Я не могу слышать, когда о детстве или о молодости вспоминают снисходительно, с усмешкой удивляясь собственной наивности. Детство и молодость — время роковое. Угаданное верно — определяло всю жизнь. И ошибки тех дней, оказывается, были на всю жизнь. То, что мы старались все называть, понимать как бы заново, в сущности, определило многое и в хорошую, и в дурную стороны. Я научился вставать лицом к лицу с предметом. Без посредников. Но зато потерял веру в чужой опыт и в то, что можно что‑нибудь узнать не непосредственно…

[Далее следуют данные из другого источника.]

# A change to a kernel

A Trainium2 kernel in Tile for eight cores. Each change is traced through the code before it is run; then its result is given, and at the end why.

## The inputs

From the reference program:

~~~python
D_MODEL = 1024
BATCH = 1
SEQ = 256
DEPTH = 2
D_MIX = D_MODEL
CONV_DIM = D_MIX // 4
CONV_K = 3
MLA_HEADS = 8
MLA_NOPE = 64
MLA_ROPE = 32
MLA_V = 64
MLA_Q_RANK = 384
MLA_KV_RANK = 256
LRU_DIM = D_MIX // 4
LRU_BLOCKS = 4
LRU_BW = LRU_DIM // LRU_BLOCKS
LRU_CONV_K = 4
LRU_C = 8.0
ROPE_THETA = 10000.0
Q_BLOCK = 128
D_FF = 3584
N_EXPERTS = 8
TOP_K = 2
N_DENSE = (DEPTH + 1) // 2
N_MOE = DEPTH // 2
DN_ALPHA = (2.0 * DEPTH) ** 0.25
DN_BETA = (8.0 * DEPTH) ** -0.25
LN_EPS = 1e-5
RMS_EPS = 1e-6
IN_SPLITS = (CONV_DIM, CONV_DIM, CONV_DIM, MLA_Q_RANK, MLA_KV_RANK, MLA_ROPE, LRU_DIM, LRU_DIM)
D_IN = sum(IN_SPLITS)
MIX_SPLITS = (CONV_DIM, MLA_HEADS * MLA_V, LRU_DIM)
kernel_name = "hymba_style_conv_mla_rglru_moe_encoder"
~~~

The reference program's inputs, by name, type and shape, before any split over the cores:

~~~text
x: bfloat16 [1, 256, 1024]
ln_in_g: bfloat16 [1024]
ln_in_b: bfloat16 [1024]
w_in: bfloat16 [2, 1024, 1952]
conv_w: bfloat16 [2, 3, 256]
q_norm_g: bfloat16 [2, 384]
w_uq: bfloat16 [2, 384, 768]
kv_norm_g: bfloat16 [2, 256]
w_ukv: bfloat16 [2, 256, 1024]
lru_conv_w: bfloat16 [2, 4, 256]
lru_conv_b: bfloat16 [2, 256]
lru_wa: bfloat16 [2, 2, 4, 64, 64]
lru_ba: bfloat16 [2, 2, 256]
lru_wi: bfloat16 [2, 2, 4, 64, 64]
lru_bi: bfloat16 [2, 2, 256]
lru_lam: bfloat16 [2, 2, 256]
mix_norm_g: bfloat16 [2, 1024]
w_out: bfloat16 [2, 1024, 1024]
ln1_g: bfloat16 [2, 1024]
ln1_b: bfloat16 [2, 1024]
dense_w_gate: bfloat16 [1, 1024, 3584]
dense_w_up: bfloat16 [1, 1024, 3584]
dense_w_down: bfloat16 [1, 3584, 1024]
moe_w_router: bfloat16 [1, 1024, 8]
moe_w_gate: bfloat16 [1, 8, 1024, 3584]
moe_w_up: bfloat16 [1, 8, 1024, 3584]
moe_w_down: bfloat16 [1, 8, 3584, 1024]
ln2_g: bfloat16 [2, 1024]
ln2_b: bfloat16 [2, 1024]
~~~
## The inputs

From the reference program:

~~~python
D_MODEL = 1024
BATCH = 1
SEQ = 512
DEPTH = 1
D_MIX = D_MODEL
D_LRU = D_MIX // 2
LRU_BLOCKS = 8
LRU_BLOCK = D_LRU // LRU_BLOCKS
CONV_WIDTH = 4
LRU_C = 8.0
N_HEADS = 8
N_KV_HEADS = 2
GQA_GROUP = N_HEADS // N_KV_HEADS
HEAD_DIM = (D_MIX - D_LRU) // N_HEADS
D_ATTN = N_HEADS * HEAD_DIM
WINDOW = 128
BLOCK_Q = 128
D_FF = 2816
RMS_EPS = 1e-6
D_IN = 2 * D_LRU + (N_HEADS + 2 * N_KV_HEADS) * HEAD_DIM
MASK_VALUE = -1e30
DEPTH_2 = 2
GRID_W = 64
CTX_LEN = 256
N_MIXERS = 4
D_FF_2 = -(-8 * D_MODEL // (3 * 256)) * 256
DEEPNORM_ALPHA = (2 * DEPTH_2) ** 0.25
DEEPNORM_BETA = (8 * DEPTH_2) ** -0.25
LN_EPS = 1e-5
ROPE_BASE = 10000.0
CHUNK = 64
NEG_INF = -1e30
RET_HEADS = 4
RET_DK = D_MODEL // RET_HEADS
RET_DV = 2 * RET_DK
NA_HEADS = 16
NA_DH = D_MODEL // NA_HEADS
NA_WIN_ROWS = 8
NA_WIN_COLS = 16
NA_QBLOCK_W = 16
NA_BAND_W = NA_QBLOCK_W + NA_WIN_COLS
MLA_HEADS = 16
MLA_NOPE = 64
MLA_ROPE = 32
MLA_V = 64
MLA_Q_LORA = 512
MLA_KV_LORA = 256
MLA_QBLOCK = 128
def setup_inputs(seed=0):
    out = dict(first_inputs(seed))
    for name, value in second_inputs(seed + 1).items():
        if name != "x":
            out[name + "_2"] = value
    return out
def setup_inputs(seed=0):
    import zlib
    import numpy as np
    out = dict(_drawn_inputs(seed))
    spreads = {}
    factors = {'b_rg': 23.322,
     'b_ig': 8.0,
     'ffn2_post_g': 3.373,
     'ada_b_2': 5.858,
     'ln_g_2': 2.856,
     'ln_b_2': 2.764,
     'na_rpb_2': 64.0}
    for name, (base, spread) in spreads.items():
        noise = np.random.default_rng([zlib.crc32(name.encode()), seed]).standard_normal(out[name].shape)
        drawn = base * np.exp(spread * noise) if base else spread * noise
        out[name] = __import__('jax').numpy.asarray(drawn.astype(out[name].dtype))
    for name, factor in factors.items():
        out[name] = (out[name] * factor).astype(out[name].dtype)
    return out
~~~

Среди новых учеников, оставшихся на второй год, появился у нас Ромочка Долубеков, армянин, очень бледный, с невысоким лбом, густой шапкой волос, ладный, мужественный, наивный, склонный к красноречию, ласковый с близкими. Я слышал, как он разговаривал с сестрой, и полюбовался на них. Оба бледные, миловидные, сестра повыше — наш Ромочка был небольшого роста, — они беседовали так ласково, сестра так заботливо поправила ему воротничок. В зрелище дружной семьи для меня тогда было особое очарование. Говорил Ромочка с эффектами. Однажды он сообщил: «У Дамаева голос лопнул — вся Москва рыдает». Чтобы быть совсем точным, надо добавить, что в речи его не было и признака армянского акцента — вещь обычная в наших краях, где армяне были больше нахичеванские, из- под Ростова, сильно обрусевшие. Сведения о Дамаеве, кстати, не подтвердились. Однажды мы услышали печальную новость: у Ромочки умер отец. Несколько дней не приходил он в класс, потом появился, еще более бледный и задумчивый. А месяца через два — три стал ужасаться тому, что жизнь его и всей семьи начинает входить в свою колею. Случилась беда, казалось, что жизнь разбита, дружная семья без отца не сможет дальше жить. А она живет. И чем дальше, тем спокойнее. И Ромочка стал философствовать в своей эффектной манере. Стал доказывать, что жизнь бессмысленна. Наклеил в общей тетради вырезанное из какой‑то газеты стихотворение, подтверждающее его мысли. Стихотворение кончалось так: «Жизнь — это бочка страданий / С наслаждения ложечкой в ней». Мы с ним спорили, и шутя, и полушутя. И однажды на уроке физики мы, притворившись, что Ромочка убедил нас, решили сказать хором: «Смысла в жизни нет».